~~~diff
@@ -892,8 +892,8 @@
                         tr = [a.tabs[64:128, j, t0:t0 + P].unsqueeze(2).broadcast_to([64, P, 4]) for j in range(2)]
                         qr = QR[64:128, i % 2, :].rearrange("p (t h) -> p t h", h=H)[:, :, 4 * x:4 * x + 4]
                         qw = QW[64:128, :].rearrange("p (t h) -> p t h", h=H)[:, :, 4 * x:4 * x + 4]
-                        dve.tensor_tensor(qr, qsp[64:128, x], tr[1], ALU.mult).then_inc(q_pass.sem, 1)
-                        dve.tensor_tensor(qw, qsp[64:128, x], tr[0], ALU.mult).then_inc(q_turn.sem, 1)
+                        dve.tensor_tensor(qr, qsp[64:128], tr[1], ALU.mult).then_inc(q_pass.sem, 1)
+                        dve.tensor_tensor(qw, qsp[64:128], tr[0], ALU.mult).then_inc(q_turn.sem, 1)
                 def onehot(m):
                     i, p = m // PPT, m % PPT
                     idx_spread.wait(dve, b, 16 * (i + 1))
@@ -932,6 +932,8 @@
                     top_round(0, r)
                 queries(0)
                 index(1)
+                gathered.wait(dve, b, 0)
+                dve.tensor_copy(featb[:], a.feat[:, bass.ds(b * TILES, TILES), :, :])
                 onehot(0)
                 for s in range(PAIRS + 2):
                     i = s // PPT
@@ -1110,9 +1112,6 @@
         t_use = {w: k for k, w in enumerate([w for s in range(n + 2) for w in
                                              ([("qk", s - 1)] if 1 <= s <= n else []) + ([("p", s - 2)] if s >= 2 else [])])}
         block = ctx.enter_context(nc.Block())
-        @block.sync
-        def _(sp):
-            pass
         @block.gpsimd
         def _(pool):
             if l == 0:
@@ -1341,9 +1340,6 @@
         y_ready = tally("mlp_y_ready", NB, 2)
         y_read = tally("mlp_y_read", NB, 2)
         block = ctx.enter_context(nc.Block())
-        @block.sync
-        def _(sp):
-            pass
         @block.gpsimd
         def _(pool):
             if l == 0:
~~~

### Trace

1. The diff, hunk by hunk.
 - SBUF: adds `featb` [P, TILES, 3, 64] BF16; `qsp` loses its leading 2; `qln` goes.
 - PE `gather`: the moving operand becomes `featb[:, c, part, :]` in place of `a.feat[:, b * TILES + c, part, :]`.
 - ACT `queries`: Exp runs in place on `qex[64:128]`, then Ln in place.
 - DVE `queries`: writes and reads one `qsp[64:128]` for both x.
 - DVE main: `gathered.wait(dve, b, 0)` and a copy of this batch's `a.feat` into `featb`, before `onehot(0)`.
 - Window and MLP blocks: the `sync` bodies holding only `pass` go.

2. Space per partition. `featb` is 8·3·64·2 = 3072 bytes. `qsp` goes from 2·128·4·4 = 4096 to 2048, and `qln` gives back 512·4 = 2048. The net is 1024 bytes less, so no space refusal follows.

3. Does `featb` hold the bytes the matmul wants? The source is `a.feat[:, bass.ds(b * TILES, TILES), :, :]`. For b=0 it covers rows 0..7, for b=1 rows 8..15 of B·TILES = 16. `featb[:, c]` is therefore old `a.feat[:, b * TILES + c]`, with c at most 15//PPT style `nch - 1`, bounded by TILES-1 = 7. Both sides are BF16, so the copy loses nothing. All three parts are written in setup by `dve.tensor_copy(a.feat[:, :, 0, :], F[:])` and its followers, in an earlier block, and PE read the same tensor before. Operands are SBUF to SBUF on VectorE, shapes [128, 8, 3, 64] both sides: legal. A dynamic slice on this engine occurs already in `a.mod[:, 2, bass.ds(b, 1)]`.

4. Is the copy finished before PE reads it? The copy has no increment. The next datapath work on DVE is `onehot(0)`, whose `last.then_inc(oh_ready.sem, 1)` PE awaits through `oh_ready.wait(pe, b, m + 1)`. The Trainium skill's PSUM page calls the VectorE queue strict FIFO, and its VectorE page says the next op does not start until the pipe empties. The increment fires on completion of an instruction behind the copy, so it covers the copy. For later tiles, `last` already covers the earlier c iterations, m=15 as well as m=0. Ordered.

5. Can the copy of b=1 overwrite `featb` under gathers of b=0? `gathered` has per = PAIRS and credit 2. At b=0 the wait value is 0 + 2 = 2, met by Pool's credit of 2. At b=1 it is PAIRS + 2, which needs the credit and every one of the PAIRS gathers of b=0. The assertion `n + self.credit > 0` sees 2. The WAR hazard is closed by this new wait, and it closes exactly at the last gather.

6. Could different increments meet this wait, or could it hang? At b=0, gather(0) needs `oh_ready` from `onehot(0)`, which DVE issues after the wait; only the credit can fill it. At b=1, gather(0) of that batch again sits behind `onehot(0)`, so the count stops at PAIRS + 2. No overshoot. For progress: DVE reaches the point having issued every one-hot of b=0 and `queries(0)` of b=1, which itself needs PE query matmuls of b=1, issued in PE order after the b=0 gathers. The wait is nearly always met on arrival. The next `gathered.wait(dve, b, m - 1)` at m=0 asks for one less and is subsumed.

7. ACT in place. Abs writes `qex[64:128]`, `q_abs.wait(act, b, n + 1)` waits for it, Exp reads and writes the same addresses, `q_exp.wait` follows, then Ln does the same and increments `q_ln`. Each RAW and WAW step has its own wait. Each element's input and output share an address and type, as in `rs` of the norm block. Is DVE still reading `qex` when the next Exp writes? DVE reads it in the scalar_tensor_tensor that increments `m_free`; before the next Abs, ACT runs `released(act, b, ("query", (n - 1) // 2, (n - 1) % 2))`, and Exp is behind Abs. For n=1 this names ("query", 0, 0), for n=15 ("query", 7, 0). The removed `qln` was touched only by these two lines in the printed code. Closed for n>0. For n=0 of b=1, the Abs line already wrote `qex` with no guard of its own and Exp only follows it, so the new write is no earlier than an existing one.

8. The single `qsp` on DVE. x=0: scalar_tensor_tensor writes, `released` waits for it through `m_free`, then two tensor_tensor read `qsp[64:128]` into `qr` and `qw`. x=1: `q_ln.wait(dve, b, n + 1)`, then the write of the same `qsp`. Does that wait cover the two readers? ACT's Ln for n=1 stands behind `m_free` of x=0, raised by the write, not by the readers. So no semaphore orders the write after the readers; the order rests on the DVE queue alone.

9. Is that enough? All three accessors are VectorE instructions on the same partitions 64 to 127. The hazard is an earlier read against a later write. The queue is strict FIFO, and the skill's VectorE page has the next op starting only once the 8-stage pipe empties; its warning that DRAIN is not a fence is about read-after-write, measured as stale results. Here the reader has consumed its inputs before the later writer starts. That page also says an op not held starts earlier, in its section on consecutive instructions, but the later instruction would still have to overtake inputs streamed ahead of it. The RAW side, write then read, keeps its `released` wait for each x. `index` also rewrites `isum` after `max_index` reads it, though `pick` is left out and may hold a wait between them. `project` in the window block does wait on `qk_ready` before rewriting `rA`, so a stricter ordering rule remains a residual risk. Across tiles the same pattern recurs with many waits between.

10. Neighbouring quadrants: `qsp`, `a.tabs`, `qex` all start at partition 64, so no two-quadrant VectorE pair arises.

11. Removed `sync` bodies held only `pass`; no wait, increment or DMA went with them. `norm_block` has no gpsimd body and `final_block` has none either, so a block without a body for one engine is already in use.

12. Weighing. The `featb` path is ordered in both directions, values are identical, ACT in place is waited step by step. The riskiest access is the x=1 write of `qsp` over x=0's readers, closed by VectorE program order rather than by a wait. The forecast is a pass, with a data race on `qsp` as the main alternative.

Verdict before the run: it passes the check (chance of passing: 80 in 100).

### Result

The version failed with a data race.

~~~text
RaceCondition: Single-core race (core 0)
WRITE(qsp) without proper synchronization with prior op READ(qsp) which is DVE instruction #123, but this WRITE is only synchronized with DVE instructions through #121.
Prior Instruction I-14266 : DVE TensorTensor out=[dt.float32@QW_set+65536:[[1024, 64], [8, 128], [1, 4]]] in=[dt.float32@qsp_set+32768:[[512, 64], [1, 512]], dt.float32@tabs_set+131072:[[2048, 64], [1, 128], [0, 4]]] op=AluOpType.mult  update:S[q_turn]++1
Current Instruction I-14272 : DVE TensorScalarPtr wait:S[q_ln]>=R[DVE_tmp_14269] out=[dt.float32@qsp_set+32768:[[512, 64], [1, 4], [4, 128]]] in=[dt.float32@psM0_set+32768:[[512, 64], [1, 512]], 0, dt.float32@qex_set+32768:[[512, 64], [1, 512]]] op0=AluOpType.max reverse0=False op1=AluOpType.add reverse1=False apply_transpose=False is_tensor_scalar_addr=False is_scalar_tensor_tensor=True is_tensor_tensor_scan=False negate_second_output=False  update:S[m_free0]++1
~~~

### EXERCISE DESCRIPTION
Set down, word for word, the line that contains "Verdict before the" and all lines after it up to the end of the listing.

### WRITTEN REPLY
Verdict before the run: it passes the check (chance of passing: 80 in 100).

### Result

The version failed with a data race.

~~~text
RaceCondition: Single-core race (core 0)
WRITE(qsp) without proper synchronization with prior op READ(qsp) which is DVE instruction #123, but this WRITE is only synchronized with DVE instructions through #121.
Prior Instruction I-14266 : DVE TensorTensor out=[dt.float32@QW_set+65536:[[1024, 64], [8, 128], [1, 4]]] in=[dt.float32@qsp_set+32768:[[512, 64], [1, 512]], dt.float32@tabs_set+131072:[[2048, 64], [1, 128], [0, 4]]] op=AluOpType.mult  update:S[q_turn]++1
Current Instruction I-14272 : DVE TensorScalarPtr wait:S[q_ln]>=R[DVE_tmp_14269] out=[dt.float32@qsp_set+32768:[[512, 64], [1, 4], [4, 128]]] in=[dt.float32@psM0_set+32768:[[512, 64], [1, 512]], 0, dt.float32@qex_set+32768:[[512, 64], [1, 512]]] op0=AluOpType.max reverse0=False op1=AluOpType.add reverse1=False apply_transpose=False is_tensor_scalar_addr=False is_scalar_tensor_tensor=True is_tensor_tensor_scan=False negate_second_output=False  update:S[m_free0]++1
~~~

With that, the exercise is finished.